Who's to Blame?

It's easy to throw bricks at the founders of failed dotcoms, but according to Scott Blum, that aim is way off. "I personally don't think dotcoms made mistakes," says Blum, 36, founder and former CEO of B2C and B2B e-tailer Buy.com. Blum recently founded Enfrastructure, an Aliso Viejo, California, company that provides a range of outsourced solutions to dotcoms.

Sure, mistakes were made, admits Blum, but "it was the bankers who made them, not the dotcoms," he says. "There was a time when every dotcom was getting financed."

Perhaps Blum is oversimplifying-many dotcom executives made manifold mistakes-but he has a valid point nonetheless. Venture capitalists, supposedly shrewd investors of other people's money, took wild plunges with dotcoms. "There was an overflow of VC capital into companies that didn't have good fundamentals," says Chris Karkenny, CEO of NetCatalyst, a Los Angeles firm that helps dotcoms grow.

"Investors didn't do due diligence," agrees James Gutierrez, founder and president of MagicBeanStalk.com, a San Francisco-based consulting firm that targets dotcoms. "There was a herd mentality, and they invested wildly."

Too much investment money chasing too few good dotcom business plans set the stage-but, says Gutierrez, investors aggravated failure rates. How? "Many dotcoms reacted to the changing moods of their investors by altering their business plans," he says. "When they did this, they failed to stick with their core business." What resulted was a flood of companies with ill-defined goals and little chance of accomplishing any of them.

Add it up and, by any yardstick, promiscuous venture capital funding of poorly conceived dotcoms played a substantial role. Granted, the dotcom executives drove their businesses into the ground-but the fuel in most cases was provided by VCs, who invested incautiously. One upshot: "VCs are being much more deliberate," explains Gutierrez. "They're now asking for weekly cash-flow summaries. A year ago, they never asked to see them. When some dotcoms crashed, they started requesting monthly reports. Now it's weekly. They're staying much closer to their investments."

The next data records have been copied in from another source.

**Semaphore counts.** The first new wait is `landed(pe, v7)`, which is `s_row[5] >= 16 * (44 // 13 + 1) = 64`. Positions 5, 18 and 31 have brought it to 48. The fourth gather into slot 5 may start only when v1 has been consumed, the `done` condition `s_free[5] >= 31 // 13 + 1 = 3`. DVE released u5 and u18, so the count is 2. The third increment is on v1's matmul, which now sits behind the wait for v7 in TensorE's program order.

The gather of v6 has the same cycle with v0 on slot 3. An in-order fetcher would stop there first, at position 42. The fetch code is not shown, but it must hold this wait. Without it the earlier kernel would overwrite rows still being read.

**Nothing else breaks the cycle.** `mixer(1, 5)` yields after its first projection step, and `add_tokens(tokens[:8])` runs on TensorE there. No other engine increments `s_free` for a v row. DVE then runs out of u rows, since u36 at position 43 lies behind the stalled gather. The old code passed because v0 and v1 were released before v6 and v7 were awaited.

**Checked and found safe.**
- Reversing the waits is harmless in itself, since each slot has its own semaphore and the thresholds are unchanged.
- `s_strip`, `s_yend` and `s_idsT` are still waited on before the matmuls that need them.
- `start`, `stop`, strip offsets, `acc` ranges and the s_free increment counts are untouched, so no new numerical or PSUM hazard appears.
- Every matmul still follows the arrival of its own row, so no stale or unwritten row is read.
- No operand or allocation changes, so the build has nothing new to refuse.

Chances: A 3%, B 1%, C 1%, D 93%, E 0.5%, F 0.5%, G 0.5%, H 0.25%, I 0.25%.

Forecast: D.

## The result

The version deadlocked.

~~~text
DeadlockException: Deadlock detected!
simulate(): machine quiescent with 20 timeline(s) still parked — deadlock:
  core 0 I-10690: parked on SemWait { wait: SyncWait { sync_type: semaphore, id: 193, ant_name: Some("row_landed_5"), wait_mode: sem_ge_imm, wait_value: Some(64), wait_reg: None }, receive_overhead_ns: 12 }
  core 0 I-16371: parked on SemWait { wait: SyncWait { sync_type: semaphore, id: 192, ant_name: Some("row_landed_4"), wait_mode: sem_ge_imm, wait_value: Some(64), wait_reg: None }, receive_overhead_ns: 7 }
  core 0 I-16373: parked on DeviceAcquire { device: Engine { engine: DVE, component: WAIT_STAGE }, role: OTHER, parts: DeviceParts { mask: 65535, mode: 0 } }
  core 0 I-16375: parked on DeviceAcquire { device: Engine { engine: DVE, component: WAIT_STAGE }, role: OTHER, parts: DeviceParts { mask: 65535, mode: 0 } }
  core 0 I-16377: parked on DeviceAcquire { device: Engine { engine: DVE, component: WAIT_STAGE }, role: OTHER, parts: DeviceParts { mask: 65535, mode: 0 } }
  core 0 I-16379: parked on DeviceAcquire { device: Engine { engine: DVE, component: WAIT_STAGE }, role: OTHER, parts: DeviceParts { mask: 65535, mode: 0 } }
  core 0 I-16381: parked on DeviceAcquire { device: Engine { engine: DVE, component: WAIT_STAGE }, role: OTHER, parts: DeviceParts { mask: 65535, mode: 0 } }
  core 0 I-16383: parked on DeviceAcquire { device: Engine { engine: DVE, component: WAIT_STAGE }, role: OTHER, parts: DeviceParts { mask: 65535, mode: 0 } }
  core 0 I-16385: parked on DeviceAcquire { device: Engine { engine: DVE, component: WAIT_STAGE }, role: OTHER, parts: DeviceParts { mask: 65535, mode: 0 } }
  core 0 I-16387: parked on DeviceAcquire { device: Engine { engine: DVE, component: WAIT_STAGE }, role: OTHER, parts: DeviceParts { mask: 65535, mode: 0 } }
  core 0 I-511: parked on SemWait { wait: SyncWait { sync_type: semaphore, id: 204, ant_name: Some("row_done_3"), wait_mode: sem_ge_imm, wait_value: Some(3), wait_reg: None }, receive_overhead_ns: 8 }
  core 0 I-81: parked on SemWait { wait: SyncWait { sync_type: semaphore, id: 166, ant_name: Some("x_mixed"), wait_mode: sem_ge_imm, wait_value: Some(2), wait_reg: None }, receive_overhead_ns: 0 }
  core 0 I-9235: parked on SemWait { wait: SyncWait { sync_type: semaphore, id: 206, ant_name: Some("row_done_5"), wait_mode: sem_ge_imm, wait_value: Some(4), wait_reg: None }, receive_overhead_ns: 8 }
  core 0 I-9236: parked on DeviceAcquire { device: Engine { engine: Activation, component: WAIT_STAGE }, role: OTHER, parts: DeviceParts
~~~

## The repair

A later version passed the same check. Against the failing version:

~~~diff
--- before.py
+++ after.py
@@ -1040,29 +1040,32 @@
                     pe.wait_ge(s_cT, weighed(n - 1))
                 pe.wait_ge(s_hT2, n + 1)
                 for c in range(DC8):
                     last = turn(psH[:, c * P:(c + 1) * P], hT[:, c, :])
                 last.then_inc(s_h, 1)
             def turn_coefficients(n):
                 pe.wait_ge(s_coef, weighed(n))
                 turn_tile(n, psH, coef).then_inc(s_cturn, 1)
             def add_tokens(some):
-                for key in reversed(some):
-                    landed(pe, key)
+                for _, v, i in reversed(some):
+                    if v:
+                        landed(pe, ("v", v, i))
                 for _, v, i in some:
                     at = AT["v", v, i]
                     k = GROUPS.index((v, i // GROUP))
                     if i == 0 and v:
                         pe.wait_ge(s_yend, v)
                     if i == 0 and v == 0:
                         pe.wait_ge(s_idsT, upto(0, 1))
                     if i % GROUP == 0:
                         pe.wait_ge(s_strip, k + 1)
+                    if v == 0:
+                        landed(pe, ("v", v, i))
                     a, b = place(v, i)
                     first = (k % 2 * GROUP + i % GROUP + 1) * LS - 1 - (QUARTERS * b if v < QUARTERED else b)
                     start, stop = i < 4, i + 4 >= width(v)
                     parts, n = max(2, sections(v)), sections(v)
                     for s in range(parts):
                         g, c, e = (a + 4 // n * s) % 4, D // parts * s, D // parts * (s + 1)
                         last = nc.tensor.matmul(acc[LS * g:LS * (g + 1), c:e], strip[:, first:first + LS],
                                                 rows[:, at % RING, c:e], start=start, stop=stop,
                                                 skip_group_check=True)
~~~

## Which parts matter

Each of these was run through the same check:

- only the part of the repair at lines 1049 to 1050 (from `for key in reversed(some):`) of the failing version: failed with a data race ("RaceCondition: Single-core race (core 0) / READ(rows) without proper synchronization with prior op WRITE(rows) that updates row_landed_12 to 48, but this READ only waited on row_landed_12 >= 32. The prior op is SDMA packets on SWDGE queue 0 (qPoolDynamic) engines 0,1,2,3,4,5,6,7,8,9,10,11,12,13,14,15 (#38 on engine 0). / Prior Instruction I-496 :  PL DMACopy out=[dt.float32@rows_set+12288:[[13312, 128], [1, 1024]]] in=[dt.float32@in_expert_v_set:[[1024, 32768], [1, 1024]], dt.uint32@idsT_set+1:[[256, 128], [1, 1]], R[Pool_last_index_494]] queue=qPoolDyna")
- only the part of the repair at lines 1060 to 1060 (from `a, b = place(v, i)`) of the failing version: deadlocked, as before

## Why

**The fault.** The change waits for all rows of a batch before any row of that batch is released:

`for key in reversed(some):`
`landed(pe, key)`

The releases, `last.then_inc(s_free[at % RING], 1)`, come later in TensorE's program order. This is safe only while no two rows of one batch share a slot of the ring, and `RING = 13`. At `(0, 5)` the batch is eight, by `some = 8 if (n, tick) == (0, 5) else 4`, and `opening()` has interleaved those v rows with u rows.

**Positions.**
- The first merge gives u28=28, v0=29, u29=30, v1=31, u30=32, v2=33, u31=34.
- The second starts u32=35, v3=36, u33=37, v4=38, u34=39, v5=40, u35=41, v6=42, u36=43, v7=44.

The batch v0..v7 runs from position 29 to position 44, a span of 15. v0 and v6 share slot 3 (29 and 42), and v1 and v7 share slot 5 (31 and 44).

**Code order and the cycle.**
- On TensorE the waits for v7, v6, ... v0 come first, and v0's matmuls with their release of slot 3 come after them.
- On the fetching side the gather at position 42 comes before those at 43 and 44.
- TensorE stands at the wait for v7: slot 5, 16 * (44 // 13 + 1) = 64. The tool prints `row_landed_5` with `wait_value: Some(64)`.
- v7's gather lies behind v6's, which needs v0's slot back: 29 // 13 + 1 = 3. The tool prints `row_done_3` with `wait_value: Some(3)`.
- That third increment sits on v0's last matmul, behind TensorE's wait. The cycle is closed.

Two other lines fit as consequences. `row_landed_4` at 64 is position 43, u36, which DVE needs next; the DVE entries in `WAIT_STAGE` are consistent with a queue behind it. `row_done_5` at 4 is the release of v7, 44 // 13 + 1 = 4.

Don't worry, though. There's still plentiful VC funding for promising Net start-ups. Case in point: OhGolly.com, a Newport Beach, California, Web design and hosting company that targets small businesses. Started with a business plan that called for giving away hosting services, OhGolly junked that model when it became apparent that, sure, it was easy to sign up "customers"-but they weren't paying a thing, and it was much harder than previously envisioned to get them to buy additional services. So OhGolly shifted its business model and adopted a structure in which customers pay as they go.

After a few uncertain months, "the company turned cash-flow positive," says Frank Kavanaugh, the 40-year-old president and CEO of OhGolly. And as Net businesses go, having outgo smaller than income is a rarely attained state. "Now that we don't need money, investors are coming to us, offering us cash," quips Kavanaugh, who admits he spent "many sleepless nights" wondering whether the company had any kind of profitable future.

The lesson? Look profitable, or about to become profitable, and investment money usually isn't hard to land. "Investors are insisting on seeing business models that include sustainable revenues," says Andrew Nuttney, an analyst with Datamonitor. Give them that, and their checkbooks will open.